1. A dynamic airspace grid management and service system for urban low-altitude environments, characterized in that, include: The mesh partitioning module is used to reconstruct the three-dimensional space of the low-altitude airspace below 300 meters in the city based on the improved GeoSOT coding system. For densely built areas, a fine basic mesh of 5 meters by 5 meters by 2 meters is used for partitioning. For open airspace, the octree algorithm is used to merge them into cluster meshes to generate a basic airspace mesh set with non-uniform resolution. The semantic layer module is used to overlay logical labels of take-off and landing field buffer zones, emergency landing zones, and high-voltage line corridor isolation zones on the geometric attributes of the basic airspace grid set, establish a decoupled mapping relationship between geospatial entities and management attributes, and form an airspace grid layer with logical semantics. The spacetime volume generation module is used to introduce a time dimension component into each independent grid cell in the airspace grid layer with logical semantics, construct a four-dimensional spacetime volume containing spatial coordinates and time slices, and establish the four-dimensional spacetime volume as the smallest physical unit for subsequent aircraft trajectory reservation and conflict detection.

2. The dynamic airspace grid management and service system for urban low-altitude environments according to claim 1, characterized in that, After constructing the four-dimensional spacetime volume containing spatial coordinates and time slices, the process also includes: The dynamic weight calculation module is used to calculate the dynamic weight attributes of the grid cells within the four-dimensional spacetime body. A multidimensional weight vector model is constructed to define a real-time weight vector for each grid cell in the four-dimensional spatiotemporal body. The real-time weight vector includes the ground population dynamic density index obtained from base station signaling data parsing, the obstacle occupancy rate index obtained from lidar point cloud updates, the wind speed and visibility risk value index obtained from microscale meteorological simulation, the aircraft traffic saturation index of the currently reserved grid cell, and the electromagnetic environment interference level index.
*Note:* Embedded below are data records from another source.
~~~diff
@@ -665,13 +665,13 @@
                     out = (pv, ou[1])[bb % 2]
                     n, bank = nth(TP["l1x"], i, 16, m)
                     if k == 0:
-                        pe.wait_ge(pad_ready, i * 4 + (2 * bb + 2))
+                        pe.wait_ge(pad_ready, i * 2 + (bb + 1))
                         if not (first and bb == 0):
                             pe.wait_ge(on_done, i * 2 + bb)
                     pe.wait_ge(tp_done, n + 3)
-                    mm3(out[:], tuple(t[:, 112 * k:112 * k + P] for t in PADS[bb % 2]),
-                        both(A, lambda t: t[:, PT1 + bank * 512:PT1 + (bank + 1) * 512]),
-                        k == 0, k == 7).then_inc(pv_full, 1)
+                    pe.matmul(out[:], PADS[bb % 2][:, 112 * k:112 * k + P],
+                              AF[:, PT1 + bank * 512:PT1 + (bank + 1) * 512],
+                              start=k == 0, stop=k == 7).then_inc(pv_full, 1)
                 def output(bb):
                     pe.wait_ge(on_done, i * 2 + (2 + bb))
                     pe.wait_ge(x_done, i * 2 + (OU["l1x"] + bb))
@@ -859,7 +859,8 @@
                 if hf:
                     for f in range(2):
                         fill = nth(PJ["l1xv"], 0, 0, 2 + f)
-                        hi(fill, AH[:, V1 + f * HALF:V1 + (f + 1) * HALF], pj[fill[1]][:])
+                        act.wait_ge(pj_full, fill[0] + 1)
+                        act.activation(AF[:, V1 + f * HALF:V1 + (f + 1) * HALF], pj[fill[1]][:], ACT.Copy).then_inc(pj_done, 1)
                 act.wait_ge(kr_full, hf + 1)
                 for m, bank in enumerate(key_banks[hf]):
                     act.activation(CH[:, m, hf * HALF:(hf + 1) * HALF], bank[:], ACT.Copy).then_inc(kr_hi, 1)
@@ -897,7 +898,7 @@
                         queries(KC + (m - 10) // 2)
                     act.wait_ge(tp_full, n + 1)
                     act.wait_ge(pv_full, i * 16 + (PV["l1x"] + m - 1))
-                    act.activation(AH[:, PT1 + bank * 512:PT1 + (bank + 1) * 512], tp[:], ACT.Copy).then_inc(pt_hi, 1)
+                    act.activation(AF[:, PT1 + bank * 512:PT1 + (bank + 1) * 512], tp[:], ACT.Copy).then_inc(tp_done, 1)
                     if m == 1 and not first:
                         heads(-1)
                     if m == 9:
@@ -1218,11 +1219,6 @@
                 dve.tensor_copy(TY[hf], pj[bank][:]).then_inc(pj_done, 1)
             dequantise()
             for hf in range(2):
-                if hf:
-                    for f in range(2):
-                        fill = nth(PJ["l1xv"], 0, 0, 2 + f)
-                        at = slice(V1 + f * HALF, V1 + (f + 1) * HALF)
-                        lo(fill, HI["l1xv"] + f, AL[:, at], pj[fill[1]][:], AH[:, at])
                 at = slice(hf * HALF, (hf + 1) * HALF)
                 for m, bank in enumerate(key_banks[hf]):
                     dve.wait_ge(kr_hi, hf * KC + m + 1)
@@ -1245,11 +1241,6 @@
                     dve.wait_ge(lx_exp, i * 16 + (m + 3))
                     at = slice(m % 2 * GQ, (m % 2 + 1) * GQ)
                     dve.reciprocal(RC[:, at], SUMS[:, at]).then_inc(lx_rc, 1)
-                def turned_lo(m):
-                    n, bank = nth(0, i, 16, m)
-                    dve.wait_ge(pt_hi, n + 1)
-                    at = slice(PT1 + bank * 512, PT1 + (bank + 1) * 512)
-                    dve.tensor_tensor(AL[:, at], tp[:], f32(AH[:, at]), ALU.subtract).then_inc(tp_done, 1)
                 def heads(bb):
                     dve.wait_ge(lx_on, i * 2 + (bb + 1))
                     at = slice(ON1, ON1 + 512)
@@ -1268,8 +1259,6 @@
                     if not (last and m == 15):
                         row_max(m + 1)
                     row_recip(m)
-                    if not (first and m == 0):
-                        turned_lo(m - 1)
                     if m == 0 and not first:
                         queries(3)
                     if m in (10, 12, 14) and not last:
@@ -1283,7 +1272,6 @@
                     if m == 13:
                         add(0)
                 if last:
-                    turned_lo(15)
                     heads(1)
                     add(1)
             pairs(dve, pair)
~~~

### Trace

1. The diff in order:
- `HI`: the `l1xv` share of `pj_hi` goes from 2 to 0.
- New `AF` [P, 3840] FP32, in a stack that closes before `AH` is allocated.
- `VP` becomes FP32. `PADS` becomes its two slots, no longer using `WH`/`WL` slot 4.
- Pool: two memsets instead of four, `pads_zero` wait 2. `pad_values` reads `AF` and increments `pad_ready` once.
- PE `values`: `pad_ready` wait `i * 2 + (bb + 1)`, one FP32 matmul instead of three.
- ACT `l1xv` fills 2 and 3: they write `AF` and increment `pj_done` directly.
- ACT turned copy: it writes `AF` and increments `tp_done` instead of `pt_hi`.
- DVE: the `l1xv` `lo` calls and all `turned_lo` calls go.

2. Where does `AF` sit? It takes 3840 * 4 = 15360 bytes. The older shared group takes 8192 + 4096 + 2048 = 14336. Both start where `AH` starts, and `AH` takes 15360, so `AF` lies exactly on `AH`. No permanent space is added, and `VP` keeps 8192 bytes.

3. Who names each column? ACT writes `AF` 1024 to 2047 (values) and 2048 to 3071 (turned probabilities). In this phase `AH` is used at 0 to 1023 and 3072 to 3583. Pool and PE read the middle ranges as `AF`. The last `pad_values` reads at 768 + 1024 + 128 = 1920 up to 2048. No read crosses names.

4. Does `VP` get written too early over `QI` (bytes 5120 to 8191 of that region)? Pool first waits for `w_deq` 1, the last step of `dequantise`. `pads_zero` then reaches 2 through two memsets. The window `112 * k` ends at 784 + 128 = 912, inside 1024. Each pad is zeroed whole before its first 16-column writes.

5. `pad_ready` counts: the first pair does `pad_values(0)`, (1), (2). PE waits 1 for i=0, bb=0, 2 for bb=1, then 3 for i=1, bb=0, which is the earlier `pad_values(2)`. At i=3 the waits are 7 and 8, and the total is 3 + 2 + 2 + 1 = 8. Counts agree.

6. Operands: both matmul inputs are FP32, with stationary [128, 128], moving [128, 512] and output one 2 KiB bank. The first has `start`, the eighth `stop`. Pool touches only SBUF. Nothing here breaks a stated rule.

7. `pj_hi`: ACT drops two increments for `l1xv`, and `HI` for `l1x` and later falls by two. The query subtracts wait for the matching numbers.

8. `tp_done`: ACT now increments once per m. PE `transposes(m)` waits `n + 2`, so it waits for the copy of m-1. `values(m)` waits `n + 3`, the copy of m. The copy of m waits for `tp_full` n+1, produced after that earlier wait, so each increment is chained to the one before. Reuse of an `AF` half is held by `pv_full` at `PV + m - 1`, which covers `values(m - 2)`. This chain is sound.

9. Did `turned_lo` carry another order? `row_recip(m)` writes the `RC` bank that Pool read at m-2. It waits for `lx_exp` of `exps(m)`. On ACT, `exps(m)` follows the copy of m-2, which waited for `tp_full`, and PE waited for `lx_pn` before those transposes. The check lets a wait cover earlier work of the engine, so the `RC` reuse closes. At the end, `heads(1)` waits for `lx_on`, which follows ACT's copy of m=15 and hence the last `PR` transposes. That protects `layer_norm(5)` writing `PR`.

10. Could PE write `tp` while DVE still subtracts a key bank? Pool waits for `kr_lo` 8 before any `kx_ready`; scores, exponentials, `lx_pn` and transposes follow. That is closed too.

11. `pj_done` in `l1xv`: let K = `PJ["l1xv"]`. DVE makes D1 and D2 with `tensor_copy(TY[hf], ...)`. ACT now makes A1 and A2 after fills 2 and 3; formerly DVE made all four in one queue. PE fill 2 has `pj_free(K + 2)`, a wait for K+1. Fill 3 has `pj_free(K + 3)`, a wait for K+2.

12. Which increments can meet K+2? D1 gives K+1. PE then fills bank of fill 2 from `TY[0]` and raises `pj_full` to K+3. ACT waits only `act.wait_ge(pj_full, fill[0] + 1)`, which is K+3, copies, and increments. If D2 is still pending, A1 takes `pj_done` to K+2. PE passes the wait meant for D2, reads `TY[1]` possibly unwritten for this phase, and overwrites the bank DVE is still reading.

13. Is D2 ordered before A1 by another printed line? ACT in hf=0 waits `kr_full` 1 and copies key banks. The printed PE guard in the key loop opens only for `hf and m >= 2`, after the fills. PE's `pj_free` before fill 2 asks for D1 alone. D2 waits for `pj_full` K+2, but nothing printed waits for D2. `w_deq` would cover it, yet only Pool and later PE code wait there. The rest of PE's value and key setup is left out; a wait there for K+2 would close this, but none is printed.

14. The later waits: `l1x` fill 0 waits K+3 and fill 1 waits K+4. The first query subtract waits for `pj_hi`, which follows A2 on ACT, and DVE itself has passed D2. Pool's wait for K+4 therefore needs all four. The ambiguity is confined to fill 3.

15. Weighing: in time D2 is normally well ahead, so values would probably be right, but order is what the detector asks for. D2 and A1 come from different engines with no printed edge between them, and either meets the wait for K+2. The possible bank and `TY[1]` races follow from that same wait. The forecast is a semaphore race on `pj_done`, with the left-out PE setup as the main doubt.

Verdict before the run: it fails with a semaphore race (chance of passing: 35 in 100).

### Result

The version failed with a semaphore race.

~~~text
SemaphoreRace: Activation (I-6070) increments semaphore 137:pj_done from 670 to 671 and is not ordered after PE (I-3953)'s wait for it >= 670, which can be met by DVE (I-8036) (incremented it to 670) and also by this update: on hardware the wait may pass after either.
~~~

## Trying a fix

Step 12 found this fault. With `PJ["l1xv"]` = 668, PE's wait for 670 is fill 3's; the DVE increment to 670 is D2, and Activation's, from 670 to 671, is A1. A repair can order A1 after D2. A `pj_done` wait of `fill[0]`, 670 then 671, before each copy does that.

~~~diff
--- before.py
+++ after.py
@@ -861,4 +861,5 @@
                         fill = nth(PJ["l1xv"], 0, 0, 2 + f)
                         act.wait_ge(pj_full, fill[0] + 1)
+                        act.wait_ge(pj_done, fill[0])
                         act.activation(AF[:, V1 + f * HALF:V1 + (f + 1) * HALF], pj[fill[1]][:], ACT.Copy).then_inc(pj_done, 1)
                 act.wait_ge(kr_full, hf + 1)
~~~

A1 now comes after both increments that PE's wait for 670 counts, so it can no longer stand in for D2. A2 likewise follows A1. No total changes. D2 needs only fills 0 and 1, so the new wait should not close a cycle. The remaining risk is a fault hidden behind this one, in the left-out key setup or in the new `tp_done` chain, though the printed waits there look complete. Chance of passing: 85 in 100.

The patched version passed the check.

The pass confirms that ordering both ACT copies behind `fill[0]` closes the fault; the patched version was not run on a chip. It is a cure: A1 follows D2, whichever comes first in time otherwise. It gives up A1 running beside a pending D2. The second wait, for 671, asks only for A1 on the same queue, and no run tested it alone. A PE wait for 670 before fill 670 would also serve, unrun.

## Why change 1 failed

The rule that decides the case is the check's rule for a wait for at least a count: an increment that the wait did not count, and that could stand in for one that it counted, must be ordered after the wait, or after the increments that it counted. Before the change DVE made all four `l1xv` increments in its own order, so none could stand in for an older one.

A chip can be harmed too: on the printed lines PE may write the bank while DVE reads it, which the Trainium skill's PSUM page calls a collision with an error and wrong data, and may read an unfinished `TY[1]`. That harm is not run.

The fuzzy comprehensive evaluation method is used to calculate each index in the real-time weight vector to generate a comprehensive airworthiness index that characterizes the airworthiness status of the grid cell; The system compares the comprehensive airworthiness index with a preset warning threshold. When the comprehensive airworthiness index exceeds the warning threshold, the system automatically switches the state of the grid cell from open to restricted or closed, and writes the state change information into the message queue of the global scheduling bus.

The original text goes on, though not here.